◆ The task ◆
Each entry must be duplicated precisely, with nothing left out.

◆ Dataset items ◆

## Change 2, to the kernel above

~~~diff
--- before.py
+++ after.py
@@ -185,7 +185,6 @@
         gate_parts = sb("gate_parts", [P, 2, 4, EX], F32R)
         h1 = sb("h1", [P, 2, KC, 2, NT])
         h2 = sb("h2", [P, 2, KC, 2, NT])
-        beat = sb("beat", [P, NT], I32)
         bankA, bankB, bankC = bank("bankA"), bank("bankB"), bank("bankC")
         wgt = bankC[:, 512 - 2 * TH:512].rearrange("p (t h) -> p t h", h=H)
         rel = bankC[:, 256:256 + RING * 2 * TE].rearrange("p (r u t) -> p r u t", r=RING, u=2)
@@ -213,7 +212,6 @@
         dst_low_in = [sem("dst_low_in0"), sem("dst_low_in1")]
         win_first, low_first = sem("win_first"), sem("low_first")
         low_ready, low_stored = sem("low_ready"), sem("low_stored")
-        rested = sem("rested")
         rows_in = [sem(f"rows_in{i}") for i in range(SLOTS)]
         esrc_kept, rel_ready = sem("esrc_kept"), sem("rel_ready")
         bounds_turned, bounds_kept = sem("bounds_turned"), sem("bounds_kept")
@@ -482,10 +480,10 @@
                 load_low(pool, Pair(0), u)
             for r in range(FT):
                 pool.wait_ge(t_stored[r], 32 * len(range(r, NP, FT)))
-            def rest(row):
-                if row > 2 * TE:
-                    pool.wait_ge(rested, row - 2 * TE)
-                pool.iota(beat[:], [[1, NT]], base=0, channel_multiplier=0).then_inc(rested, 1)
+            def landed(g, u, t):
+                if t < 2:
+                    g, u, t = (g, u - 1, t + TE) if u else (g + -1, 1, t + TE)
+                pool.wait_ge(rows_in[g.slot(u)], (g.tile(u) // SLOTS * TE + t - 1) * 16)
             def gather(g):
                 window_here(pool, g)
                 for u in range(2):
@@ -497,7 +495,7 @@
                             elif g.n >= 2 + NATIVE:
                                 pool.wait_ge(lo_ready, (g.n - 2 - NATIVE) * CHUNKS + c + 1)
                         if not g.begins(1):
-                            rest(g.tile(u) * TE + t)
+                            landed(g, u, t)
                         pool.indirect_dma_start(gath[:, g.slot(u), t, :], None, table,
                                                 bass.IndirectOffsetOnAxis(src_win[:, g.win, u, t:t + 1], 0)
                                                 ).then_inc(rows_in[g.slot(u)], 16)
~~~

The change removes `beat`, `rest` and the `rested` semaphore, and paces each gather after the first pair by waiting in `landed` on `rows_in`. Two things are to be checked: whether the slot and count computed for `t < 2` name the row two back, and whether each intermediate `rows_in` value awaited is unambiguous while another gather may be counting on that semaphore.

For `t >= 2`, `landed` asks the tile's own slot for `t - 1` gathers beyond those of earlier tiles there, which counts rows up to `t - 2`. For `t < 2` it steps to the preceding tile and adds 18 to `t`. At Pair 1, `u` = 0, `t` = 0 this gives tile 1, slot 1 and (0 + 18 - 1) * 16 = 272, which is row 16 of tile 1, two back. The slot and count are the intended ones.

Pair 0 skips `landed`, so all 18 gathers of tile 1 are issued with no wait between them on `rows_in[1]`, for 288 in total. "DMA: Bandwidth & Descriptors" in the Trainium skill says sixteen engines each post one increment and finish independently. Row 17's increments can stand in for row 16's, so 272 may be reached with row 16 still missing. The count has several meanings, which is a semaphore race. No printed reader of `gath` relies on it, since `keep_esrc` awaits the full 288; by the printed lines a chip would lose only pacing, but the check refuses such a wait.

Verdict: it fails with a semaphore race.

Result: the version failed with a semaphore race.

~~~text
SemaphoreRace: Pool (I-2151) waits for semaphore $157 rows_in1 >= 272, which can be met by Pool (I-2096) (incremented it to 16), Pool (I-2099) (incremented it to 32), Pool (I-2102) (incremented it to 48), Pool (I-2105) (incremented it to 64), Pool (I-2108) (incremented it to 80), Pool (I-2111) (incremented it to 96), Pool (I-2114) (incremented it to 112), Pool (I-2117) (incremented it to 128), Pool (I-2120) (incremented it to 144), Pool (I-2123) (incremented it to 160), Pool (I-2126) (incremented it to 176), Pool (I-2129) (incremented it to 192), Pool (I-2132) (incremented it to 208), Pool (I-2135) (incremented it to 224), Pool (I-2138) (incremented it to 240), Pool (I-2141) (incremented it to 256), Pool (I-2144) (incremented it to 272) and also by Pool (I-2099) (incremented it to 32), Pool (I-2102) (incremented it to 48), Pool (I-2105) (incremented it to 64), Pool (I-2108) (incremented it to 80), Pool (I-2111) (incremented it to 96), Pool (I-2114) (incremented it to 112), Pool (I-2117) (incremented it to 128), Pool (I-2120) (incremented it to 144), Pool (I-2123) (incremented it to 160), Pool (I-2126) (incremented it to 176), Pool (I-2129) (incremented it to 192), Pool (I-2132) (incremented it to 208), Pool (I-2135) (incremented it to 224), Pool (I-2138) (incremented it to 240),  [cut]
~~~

◆ Exercise result ◆
## Change 2, to the kernel above

~~~diff
--- before.py
+++ after.py
@@ -185,7 +185,6 @@
         gate_parts = sb("gate_parts", [P, 2, 4, EX], F32R)
         h1 = sb("h1", [P, 2, KC, 2, NT])
         h2 = sb("h2", [P, 2, KC, 2, NT])
-        beat = sb("beat", [P, NT], I32)
         bankA, bankB, bankC = bank("bankA"), bank("bankB"), bank("bankC")
         wgt = bankC[:, 512 - 2 * TH:512].rearrange("p (t h) -> p t h", h=H)
         rel = bankC[:, 256:256 + RING * 2 * TE].rearrange("p (r u t) -> p r u t", r=RING, u=2)
@@ -213,7 +212,6 @@
         dst_low_in = [sem("dst_low_in0"), sem("dst_low_in1")]
         win_first, low_first = sem("win_first"), sem("low_first")
         low_ready, low_stored = sem("low_ready"), sem("low_stored")
-        rested = sem("rested")
         rows_in = [sem(f"rows_in{i}") for i in range(SLOTS)]
         esrc_kept, rel_ready = sem("esrc_kept"), sem("rel_ready")
         bounds_turned, bounds_kept = sem("bounds_turned"), sem("bounds_kept")
@@ -482,10 +480,10 @@
                 load_low(pool, Pair(0), u)
             for r in range(FT):
                 pool.wait_ge(t_stored[r], 32 * len(range(r, NP, FT)))
-            def rest(row):
-                if row > 2 * TE:
-                    pool.wait_ge(rested, row - 2 * TE)
-                pool.iota(beat[:], [[1, NT]], base=0, channel_multiplier=0).then_inc(rested, 1)
+            def landed(g, u, t):
+                if t < 2:
+                    g, u, t = (g, u - 1, t + TE) if u else (g + -1, 1, t + TE)
+                pool.wait_ge(rows_in[g.slot(u)], (g.tile(u) // SLOTS * TE + t - 1) * 16)
             def gather(g):
                 window_here(pool, g)
                 for u in range(2):
@@ -497,7 +495,7 @@
                             elif g.n >= 2 + NATIVE:
                                 pool.wait_ge(lo_ready, (g.n - 2 - NATIVE) * CHUNKS + c + 1)
                         if not g.begins(1):
-                            rest(g.tile(u) * TE + t)
+                            landed(g, u, t)
                         pool.indirect_dma_start(gath[:, g.slot(u), t, :], None, table,
                                                 bass.IndirectOffsetOnAxis(src_win[:, g.win, u, t:t + 1], 0)
                                                 ).then_inc(rows_in[g.slot(u)], 16)
~~~

The change removes `beat`, `rest` and the `rested` semaphore, and paces each gather after the first pair by waiting in `landed` on `rows_in`. Two things are to be checked: whether the slot and count computed for `t < 2` name the row two back, and whether each intermediate `rows_in` value awaited is unambiguous while another gather may be counting on that semaphore.

For `t >= 2`, `landed` asks the tile's own slot for `t - 1` gathers beyond those of earlier tiles there, which counts rows up to `t - 2`. For `t < 2` it steps to the preceding tile and adds 18 to `t`. At Pair 1, `u` = 0, `t` = 0 this gives tile 1, slot 1 and (0 + 18 - 1) * 16 = 272, which is row 16 of tile 1, two back. The slot and count are the intended ones.

Pair 0 skips `landed`, so all 18 gathers of tile 1 are issued with no wait between them on `rows_in[1]`, for 288 in total. "DMA: Bandwidth & Descriptors" in the Trainium skill says sixteen engines each post one increment and finish independently. Row 17's increments can stand in for row 16's, so 272 may be reached with row 16 still missing. The count has several meanings, which is a semaphore race. No printed reader of `gath` relies on it, since `keep_esrc` awaits the full 288; by the printed lines a chip would lose only pacing, but the check refuses such a wait.

Verdict: it fails with a semaphore race.

Result: the version failed with a semaphore race.

~~~text
SemaphoreRace: Pool (I-2151) waits for semaphore $157 rows_in1 >= 272, which can be met by Pool (I-2096) (incremented it to 16), Pool (I-2099) (incremented it to 32), Pool (I-2102) (incremented it to 48), Pool (I-2105) (incremented it to 64), Pool (I-2108) (incremented it to 80), Pool (I-2111) (incremented it to 96), Pool (I-2114) (incremented it to 112), Pool (I-2117) (incremented it to 128), Pool (I-2120) (incremented it to 144), Pool (I-2123) (incremented it to 160), Pool (I-2126) (incremented it to 176), Pool (I-2129) (incremented it to 192), Pool (I-2132) (incremented it to 208), Pool (I-2135) (incremented it to 224), Pool (I-2138) (incremented it to 240), Pool (I-2141) (incremented it to 256), Pool (I-2144) (incremented it to 272) and also by Pool (I-2099) (incremented it to 32), Pool (I-2102) (incremented it to 48), Pool (I-2105) (incremented it to 64), Pool (I-2108) (incremented it to 80), Pool (I-2111) (incremented it to 96), Pool (I-2114) (incremented it to 112), Pool (I-2117) (incremented it to 128), Pool (I-2120) (incremented it to 144), Pool (I-2123) (incremented it to 160), Pool (I-2126) (incremented it to 176), Pool (I-2129) (incremented it to 192), Pool (I-2132) (incremented it to 208), Pool (I-2135) (incremented it to 224), Pool (I-2138) (incremented it to 240),  [cut]
~~~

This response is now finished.